BRIEF | Each line below containing the word "return" needs to be shown.

RECORDS FOR PROCESSING |
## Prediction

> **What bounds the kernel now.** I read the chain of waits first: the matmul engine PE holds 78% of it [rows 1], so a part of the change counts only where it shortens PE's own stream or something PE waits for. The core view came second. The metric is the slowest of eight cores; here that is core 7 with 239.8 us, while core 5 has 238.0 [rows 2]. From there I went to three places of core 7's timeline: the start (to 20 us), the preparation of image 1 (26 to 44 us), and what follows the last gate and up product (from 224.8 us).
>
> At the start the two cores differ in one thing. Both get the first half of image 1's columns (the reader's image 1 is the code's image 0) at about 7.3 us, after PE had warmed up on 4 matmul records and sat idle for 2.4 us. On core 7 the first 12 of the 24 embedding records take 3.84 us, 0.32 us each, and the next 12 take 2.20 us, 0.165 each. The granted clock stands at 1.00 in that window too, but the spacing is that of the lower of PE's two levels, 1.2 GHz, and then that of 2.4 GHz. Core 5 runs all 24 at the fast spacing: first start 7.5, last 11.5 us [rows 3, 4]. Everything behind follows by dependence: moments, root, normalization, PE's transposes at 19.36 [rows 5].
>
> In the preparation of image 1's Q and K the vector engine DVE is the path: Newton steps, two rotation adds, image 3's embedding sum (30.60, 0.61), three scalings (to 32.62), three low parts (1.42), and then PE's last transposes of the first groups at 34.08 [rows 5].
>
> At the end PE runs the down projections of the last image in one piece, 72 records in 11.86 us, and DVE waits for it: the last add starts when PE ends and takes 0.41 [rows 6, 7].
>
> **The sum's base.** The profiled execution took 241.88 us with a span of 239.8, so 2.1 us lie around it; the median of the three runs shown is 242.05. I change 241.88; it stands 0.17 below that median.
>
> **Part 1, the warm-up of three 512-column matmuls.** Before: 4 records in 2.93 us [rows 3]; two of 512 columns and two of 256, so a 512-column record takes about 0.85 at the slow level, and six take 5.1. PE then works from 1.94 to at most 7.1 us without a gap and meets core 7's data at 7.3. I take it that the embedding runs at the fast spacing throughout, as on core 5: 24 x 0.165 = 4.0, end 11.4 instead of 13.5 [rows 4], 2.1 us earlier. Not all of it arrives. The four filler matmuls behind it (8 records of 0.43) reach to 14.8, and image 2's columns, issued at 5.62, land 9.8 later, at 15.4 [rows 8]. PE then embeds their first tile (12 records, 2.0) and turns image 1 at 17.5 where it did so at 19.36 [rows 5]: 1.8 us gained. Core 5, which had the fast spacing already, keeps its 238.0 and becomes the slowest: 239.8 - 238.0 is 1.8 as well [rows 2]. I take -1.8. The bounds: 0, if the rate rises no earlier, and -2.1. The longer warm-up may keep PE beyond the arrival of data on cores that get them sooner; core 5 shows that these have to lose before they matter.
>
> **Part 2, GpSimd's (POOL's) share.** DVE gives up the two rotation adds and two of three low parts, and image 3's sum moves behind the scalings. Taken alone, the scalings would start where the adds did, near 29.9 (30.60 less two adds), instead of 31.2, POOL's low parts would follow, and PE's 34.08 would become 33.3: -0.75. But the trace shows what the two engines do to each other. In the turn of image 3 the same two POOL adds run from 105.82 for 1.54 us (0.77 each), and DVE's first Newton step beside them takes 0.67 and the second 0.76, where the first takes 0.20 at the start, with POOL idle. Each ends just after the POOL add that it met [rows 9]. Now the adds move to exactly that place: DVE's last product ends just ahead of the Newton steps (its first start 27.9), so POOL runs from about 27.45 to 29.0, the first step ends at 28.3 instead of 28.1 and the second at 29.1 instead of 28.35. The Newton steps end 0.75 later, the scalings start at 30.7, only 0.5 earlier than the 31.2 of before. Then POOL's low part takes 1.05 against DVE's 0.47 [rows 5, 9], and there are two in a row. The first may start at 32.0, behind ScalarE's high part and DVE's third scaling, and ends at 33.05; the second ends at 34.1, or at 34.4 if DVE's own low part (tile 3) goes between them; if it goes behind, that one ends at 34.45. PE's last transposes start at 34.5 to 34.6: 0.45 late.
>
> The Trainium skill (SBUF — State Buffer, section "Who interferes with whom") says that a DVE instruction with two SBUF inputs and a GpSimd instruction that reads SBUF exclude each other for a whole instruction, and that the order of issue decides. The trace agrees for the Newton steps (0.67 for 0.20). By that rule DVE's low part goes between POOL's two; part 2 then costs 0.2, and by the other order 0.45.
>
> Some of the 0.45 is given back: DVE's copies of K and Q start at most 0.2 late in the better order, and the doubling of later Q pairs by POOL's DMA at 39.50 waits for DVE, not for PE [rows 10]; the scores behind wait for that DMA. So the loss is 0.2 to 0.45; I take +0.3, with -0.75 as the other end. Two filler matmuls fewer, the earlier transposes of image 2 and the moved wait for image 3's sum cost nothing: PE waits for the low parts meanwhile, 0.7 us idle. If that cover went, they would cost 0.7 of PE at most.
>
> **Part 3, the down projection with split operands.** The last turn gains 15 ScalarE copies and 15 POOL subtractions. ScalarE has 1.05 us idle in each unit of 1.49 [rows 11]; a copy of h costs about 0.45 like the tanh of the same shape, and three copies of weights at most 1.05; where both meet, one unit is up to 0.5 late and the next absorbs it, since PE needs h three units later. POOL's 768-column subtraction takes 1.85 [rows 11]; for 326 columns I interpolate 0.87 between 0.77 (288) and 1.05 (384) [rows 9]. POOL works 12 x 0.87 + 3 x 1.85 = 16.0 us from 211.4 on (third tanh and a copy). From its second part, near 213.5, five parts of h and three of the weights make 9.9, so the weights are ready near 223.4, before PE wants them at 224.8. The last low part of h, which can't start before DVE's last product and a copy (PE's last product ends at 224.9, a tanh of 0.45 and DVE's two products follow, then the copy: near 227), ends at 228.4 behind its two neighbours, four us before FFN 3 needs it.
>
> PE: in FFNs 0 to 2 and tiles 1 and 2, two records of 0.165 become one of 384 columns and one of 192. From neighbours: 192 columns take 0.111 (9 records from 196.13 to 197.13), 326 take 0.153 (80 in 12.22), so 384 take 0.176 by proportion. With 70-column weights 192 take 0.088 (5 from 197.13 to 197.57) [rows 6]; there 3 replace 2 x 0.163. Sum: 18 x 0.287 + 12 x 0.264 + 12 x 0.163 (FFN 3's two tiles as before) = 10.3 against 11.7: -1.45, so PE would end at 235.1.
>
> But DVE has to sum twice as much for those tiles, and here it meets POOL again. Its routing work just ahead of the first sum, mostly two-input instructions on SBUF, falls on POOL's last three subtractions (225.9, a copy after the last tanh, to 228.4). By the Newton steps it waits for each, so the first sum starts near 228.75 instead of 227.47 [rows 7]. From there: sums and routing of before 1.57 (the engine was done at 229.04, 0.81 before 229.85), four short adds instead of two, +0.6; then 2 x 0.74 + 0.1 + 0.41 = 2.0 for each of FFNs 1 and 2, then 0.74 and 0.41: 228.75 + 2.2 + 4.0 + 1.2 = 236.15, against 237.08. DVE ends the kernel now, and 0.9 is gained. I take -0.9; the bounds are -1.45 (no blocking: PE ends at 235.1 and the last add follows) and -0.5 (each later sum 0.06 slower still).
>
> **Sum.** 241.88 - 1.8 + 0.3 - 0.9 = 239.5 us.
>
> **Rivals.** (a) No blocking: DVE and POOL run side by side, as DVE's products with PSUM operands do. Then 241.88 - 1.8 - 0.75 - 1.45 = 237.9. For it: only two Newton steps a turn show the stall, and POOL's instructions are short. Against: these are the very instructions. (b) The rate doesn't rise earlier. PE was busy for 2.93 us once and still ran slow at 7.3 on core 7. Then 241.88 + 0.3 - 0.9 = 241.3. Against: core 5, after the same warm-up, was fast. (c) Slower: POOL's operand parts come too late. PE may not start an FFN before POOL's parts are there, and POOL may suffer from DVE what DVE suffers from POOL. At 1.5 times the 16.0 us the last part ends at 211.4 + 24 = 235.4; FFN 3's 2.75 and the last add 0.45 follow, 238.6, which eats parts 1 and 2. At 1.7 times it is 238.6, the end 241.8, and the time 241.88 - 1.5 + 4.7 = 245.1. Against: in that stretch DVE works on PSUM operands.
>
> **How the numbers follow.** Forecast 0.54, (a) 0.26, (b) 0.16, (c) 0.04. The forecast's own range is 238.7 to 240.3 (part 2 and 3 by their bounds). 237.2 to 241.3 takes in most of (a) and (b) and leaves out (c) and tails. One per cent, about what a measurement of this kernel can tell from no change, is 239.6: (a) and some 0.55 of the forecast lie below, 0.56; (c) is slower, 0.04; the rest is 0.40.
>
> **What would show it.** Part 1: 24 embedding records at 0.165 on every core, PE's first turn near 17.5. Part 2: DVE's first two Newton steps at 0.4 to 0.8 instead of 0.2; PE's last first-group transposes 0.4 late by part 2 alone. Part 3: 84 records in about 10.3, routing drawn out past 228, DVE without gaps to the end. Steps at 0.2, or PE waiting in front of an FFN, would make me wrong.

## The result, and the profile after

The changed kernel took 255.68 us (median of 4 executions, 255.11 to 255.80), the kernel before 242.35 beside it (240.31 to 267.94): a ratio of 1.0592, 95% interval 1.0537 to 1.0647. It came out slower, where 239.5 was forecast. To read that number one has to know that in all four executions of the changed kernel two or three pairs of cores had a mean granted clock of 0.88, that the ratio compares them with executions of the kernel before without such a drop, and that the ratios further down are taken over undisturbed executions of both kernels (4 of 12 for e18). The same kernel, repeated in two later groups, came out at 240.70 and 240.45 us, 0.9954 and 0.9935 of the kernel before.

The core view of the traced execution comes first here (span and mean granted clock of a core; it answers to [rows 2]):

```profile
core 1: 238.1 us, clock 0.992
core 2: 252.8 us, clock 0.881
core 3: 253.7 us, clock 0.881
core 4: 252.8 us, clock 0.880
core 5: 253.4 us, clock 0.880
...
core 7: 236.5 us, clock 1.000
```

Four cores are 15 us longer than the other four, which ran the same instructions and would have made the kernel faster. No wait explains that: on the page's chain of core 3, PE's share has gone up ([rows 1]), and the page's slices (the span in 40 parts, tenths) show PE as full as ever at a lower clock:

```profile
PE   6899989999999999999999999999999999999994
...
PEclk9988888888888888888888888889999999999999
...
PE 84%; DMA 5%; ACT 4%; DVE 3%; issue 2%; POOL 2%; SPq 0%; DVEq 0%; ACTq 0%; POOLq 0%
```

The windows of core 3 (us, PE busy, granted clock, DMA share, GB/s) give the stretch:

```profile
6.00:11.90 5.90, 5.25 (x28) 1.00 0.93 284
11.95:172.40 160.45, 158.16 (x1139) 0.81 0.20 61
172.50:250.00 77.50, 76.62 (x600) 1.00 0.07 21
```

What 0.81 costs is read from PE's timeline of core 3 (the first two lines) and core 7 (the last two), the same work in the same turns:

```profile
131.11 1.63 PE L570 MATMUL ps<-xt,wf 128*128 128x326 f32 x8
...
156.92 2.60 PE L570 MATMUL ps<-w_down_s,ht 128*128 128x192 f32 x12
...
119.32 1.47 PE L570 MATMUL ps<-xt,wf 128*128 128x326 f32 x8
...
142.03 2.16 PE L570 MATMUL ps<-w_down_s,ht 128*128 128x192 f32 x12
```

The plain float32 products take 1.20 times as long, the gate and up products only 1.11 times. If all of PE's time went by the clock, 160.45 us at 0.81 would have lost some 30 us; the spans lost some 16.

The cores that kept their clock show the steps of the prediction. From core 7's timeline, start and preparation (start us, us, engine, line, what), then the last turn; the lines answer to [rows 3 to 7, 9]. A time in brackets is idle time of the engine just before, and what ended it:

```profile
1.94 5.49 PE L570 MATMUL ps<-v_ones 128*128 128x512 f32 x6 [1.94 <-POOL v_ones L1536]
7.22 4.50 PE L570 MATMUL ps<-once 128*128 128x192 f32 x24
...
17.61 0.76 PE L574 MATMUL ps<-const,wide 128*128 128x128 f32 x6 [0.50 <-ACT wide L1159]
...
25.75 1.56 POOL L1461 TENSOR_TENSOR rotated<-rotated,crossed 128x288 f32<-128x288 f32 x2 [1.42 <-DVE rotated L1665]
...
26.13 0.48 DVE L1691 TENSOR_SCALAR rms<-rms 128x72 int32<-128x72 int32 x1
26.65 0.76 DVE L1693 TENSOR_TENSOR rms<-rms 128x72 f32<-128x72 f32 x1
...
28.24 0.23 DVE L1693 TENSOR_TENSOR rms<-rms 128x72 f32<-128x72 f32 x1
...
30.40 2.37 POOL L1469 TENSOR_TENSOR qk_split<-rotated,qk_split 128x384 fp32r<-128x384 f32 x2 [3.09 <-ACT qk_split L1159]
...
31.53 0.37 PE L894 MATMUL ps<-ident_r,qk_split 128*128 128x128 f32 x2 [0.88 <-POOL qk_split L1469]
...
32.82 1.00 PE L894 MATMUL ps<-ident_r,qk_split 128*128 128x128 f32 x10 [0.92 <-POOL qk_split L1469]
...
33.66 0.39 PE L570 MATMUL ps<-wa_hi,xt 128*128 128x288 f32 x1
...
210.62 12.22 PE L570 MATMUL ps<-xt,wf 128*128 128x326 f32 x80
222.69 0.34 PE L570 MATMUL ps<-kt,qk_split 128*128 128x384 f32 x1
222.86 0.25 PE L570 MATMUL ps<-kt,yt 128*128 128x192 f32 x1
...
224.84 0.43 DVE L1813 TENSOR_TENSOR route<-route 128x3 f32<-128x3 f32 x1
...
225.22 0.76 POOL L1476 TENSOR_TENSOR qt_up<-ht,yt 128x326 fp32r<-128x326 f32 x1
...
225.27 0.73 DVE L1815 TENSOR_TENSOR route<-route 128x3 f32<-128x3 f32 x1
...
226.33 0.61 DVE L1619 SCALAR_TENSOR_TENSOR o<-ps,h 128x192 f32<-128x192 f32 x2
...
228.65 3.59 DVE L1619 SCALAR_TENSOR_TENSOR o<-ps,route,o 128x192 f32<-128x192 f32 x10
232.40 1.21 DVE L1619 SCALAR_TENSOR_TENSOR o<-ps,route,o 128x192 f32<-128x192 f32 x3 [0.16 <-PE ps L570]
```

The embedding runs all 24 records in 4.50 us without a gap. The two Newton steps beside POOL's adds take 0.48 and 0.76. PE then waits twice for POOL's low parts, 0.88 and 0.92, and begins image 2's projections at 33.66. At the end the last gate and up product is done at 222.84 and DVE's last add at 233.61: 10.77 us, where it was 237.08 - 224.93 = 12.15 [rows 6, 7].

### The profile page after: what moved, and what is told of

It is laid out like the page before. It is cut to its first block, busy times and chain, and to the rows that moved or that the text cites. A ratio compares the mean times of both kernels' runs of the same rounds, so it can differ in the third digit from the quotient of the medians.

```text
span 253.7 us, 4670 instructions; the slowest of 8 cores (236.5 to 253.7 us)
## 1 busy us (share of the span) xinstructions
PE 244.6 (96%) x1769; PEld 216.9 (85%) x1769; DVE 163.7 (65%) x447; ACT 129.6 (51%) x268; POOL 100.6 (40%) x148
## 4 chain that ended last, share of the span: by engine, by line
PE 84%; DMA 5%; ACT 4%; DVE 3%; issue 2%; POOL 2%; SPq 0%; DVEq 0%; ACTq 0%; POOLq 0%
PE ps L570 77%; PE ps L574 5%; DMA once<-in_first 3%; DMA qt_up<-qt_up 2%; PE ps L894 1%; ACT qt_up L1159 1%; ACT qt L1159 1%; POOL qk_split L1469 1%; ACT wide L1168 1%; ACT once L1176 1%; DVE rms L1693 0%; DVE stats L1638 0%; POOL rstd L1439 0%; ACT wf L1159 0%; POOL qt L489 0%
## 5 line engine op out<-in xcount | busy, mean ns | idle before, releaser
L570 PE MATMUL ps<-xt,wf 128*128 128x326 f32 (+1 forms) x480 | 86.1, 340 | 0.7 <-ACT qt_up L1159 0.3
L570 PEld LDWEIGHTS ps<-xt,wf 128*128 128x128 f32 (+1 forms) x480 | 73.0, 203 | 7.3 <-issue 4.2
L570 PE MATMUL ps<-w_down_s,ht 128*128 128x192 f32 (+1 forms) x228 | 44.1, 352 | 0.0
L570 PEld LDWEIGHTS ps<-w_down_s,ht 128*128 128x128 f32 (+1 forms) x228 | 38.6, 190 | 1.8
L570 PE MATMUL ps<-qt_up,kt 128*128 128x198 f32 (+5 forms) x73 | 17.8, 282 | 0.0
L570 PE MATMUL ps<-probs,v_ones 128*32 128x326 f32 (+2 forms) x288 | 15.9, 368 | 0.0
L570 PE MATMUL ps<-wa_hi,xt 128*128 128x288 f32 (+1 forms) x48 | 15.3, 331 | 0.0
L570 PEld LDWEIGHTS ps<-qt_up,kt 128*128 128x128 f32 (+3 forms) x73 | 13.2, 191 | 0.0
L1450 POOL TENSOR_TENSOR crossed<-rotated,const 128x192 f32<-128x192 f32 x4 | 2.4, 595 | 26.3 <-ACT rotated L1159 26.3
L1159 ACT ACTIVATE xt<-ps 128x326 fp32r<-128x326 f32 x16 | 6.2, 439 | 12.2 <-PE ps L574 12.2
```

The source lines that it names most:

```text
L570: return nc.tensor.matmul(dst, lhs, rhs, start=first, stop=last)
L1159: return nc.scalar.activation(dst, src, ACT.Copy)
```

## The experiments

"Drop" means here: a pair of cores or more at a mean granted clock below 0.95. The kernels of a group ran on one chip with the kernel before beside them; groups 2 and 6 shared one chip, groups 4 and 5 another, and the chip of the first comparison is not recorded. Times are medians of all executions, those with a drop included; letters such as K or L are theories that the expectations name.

FINISHED EXERCISE |
L570: return nc.tensor.matmul(dst, lhs, rhs, start=first, stop=last)
L1159: return nc.scalar.activation(dst, src, ACT.Copy)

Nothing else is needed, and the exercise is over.